Coronavirus affecting Spring Break plans

A COVID-19 molecule.

A COVID-19 molecule.

Elijah Hudson, Staff Writer

Fear over the coronavirus is growing as the virus keeps spreading. It is already present in at least 82 countries, and that number is growing. That figure begs the question: is it safe to travel? Spring break is coming up, with many people having plans to leave their community on vacation. With that vacation, also comes the possible risk of having some sort of encounter with the coronavirus. Therefore, travel around the world is predicted to be well below predictions. 

The United States has over 1,000 confirmed cases of coronavirus, with Indiana having none at this present time. Popular domestic destinations for vacation, such as Florida, or California, have the virus already in their state. According to Dr. Aaron Milstone, a professor at the John Hopkins University School of Medicine, United States citizens should feel very comfortable traveling within borders. However, he did add that that can change, if the virus continues to spread. 

However, travel to other countries is less advised. The State department has Italy, South Korea, Iran, Mongolia, and China all are listed at level 3 or 4 travel alerts due to the coronavirus. Japan is also listed as an area to stay clear of for the present moment in time. 

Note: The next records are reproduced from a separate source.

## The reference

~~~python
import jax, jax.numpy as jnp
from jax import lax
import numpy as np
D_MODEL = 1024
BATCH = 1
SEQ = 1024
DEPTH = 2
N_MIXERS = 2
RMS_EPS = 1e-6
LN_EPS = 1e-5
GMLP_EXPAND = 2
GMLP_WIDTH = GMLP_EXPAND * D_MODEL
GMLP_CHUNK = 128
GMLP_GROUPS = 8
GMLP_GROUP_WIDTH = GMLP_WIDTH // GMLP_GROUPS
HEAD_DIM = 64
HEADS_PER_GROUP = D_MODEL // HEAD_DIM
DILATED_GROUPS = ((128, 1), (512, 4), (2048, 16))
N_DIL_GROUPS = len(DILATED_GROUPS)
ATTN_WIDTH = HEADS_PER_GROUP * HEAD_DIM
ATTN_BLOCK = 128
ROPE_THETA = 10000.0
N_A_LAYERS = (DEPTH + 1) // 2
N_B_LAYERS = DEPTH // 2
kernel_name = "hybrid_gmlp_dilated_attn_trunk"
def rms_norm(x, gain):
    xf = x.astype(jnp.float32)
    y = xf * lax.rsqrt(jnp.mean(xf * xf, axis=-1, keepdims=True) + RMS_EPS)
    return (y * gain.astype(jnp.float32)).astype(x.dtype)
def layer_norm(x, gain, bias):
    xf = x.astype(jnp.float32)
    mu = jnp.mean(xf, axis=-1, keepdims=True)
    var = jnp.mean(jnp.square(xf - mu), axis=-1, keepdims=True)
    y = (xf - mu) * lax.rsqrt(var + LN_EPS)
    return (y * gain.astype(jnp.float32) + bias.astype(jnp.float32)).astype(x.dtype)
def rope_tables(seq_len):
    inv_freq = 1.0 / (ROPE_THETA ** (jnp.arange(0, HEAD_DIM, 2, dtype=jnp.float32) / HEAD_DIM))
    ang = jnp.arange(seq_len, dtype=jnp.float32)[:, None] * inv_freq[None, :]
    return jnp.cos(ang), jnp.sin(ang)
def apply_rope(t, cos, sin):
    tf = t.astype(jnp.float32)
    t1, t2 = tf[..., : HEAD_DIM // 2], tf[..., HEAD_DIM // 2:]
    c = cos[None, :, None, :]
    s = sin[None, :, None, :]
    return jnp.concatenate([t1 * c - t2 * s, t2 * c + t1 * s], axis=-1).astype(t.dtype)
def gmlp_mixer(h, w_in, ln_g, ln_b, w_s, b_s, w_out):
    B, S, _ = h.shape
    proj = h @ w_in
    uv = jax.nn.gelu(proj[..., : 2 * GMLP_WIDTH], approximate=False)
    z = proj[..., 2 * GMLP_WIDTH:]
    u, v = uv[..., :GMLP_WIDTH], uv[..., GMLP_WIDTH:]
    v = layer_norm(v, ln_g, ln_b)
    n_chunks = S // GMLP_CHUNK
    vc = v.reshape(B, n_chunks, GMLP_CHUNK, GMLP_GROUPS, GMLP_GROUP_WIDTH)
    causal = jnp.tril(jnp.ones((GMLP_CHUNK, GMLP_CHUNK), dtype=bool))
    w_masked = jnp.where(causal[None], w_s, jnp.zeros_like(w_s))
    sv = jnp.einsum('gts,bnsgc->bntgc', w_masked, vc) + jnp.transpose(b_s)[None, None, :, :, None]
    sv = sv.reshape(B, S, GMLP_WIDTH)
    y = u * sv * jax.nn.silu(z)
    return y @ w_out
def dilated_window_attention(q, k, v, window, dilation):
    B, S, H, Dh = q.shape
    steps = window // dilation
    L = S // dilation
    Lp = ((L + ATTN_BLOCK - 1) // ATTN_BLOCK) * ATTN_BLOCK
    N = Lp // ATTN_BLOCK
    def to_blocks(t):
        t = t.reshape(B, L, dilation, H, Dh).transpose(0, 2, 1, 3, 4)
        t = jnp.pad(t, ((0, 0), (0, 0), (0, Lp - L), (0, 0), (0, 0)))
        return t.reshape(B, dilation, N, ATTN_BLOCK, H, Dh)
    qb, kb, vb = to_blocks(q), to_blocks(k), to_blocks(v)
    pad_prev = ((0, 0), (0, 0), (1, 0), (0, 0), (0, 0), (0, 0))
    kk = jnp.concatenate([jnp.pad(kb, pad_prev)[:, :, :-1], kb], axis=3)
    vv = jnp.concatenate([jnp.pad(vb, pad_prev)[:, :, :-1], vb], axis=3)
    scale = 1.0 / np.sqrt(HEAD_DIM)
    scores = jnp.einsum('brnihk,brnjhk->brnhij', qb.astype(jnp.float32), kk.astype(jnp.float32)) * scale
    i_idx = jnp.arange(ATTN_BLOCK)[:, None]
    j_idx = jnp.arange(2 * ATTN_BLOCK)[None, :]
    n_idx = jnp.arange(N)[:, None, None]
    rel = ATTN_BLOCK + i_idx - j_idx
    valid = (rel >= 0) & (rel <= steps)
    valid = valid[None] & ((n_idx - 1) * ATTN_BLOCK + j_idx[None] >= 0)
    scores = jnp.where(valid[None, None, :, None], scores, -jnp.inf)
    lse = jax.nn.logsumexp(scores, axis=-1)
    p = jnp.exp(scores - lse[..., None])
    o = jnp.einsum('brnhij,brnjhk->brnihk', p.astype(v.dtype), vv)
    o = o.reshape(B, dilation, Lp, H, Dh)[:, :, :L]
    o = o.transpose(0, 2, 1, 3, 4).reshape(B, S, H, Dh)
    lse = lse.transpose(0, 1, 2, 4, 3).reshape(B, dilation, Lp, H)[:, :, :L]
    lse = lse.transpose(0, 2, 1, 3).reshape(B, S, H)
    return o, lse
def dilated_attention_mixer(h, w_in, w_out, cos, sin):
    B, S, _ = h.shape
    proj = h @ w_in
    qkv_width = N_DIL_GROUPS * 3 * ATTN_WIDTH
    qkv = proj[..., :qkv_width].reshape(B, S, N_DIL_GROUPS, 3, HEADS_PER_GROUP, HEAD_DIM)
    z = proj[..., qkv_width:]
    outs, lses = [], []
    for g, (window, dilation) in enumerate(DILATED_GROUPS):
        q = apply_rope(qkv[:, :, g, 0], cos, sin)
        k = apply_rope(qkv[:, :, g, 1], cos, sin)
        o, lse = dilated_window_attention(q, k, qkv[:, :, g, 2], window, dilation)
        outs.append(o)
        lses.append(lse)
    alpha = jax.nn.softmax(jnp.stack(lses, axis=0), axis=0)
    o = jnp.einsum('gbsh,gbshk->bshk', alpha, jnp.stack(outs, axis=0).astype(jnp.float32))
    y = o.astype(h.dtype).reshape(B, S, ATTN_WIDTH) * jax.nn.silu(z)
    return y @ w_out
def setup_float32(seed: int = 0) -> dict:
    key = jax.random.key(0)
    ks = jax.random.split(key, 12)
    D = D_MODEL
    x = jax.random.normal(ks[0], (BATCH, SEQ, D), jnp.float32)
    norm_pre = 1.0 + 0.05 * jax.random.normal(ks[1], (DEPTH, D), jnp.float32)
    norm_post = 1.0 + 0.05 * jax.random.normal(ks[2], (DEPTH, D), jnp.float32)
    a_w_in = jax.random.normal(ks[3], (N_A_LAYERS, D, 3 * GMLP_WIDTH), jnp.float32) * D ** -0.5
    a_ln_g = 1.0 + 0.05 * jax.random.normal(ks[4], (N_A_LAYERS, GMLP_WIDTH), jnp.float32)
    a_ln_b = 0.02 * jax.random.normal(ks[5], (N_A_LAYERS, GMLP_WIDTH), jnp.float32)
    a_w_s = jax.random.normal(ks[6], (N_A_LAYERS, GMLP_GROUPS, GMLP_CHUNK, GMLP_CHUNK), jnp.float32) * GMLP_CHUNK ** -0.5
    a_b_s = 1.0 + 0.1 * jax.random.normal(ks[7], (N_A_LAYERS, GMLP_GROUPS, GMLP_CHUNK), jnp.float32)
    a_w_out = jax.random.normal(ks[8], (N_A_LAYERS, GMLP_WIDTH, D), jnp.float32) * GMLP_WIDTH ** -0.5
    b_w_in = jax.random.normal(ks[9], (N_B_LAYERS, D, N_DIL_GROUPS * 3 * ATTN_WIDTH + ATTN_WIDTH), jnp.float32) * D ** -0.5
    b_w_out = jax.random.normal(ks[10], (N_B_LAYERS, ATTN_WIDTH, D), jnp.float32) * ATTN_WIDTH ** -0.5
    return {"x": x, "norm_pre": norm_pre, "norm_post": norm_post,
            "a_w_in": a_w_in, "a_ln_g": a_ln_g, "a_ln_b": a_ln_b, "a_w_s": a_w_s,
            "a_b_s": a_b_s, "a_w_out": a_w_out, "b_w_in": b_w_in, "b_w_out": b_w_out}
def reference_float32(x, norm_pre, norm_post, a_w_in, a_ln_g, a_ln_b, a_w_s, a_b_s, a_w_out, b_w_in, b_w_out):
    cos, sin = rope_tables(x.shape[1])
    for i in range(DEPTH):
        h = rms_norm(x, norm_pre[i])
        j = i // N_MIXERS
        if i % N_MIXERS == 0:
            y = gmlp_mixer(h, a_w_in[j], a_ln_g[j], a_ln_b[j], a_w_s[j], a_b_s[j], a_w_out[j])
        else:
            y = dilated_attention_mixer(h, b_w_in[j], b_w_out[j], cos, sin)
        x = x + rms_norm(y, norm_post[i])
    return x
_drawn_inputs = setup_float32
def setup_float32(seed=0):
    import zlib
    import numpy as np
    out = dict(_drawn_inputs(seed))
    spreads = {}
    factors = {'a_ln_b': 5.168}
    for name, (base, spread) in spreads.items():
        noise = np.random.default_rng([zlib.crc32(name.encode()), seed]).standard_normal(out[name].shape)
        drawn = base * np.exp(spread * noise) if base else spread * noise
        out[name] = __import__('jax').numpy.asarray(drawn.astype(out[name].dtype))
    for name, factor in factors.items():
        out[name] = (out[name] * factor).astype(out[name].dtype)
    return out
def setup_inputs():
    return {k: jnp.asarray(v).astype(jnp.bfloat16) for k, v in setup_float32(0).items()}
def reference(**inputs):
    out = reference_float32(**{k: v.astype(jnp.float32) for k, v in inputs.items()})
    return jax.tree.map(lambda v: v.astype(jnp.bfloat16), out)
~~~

Universities across the United States have canceled their study abroad trips, citing health concerns. Locally, the Spain and Italy trip that Delphi students were supposed to attend has been postponed. Several companies, such as Marriott and Hilton hotel chains, waived their cancellation fees. Marriott currently has a 1% occupation rate in hotels in Macau, China. 

All the lack of touring has had a huge impact on economies throughout the globe as well. Fear over the virus is resulting in a predicted 25 million fewer outbound trips by Chinese travelers this year. That could wipe out as much as $73 billion in spending. With more foreign countries becoming hotbeds for the outbreak, airlines could lose $29 billion from people staying in their local area. The lack of flying has resulted in global traffic being reduced by 4.7%. The industry that has perhaps been hit the hardest is the cruise industry. Bookings for Asain cruises are down 95% from where they were last year. 

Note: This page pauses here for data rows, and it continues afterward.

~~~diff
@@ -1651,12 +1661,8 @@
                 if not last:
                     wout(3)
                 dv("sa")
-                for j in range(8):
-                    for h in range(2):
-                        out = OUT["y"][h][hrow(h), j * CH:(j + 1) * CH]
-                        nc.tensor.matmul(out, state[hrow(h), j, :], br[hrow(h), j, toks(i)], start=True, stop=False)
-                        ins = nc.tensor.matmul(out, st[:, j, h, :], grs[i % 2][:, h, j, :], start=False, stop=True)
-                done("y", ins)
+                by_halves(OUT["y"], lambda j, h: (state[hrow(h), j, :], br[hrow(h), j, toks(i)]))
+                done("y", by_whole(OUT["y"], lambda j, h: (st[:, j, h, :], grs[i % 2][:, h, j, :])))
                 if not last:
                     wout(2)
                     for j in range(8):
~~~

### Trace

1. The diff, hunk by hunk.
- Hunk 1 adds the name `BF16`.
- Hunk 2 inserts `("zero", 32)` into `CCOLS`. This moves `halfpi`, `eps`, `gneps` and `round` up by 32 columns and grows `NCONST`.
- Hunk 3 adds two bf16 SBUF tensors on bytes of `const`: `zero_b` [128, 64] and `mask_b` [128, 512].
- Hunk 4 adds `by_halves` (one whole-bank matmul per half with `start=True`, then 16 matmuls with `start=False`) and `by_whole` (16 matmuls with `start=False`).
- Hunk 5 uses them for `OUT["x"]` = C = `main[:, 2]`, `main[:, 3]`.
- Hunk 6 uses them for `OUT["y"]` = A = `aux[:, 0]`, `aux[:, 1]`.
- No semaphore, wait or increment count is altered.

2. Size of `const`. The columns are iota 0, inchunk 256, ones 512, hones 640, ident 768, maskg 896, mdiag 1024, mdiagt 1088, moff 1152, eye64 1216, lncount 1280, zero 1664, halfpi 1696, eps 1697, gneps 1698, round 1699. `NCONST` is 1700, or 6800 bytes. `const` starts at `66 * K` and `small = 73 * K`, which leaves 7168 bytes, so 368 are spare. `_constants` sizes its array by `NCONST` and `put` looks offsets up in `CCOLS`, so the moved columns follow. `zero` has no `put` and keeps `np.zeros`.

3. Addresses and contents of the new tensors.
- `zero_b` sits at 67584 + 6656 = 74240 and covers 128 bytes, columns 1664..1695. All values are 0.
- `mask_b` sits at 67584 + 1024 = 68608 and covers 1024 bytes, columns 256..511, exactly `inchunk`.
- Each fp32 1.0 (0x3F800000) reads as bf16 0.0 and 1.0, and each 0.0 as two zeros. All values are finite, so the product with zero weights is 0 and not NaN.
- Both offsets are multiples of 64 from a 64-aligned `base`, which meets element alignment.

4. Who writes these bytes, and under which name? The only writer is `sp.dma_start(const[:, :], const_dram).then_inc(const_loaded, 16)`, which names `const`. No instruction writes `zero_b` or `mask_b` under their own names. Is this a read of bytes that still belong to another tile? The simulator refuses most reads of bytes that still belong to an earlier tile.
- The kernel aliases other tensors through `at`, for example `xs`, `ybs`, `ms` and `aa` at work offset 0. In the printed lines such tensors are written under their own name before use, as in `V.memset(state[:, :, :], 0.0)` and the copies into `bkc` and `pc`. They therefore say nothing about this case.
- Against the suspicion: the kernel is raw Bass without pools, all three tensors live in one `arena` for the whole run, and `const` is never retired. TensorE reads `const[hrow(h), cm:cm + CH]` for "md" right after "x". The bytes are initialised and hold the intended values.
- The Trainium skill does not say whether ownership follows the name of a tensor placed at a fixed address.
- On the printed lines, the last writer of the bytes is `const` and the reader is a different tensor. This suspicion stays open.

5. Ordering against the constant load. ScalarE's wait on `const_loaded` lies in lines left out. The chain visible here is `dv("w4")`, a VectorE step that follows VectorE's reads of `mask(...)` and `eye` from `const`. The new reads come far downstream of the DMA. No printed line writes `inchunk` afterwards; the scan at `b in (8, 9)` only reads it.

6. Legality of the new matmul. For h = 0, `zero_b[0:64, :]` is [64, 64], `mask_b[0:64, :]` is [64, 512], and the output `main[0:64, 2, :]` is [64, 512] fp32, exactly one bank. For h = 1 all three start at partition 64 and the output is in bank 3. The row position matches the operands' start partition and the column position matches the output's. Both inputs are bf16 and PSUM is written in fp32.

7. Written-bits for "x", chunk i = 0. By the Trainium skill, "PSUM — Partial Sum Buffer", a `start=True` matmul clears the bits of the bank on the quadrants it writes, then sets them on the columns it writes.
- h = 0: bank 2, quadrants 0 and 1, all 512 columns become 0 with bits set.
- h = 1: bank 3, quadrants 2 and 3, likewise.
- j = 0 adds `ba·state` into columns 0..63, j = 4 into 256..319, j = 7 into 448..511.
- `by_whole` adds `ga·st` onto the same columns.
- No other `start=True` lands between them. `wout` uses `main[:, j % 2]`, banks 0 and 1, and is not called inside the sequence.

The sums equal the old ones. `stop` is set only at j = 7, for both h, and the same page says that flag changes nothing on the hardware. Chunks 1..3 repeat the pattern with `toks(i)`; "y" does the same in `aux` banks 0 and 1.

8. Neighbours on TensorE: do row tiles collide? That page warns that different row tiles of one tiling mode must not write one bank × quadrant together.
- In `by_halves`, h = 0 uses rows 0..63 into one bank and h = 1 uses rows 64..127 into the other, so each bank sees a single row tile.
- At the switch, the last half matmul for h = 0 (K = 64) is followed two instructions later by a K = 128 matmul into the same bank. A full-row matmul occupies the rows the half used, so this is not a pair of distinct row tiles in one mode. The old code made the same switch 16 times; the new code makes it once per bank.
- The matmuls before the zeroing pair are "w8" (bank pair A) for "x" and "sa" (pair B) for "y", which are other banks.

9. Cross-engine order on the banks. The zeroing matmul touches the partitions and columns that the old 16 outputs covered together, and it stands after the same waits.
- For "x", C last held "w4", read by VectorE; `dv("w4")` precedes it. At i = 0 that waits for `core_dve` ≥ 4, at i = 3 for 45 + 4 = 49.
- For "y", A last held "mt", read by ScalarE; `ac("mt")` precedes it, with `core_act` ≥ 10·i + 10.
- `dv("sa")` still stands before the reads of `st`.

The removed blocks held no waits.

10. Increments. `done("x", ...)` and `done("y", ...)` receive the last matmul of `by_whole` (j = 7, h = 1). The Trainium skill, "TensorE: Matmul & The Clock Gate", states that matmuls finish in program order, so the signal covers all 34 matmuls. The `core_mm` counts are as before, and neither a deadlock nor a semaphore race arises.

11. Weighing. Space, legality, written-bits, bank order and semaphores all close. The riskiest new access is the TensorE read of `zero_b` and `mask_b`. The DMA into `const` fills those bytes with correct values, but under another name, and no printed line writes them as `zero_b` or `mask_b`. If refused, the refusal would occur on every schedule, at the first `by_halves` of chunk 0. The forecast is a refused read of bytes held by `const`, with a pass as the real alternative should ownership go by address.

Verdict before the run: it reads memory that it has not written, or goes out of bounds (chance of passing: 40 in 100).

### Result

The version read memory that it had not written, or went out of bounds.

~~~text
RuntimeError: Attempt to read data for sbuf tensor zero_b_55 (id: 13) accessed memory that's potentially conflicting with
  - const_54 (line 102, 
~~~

For those that are still traveling this Spring Break, take precautions such as basic hygiene procedures. Countries with travel alerts are the places that are the riskiest destinations to visit. Pregnant women and the elderly are encouraged to think twice about traveling through airports, especially abroad. If trips to foreign areas are still in the planning phase, it is recommended that travelers buy “cancel for any reason insurance policies”, in case the coronavirus spreads. For now, most travelers shouldn’t have to worry about catching the coronavirus on Spring Break trips. Dr. Milstone advised, “If you’re not going to enjoy your vacation because you’re nervous about this, then it’s probably not worth you going.”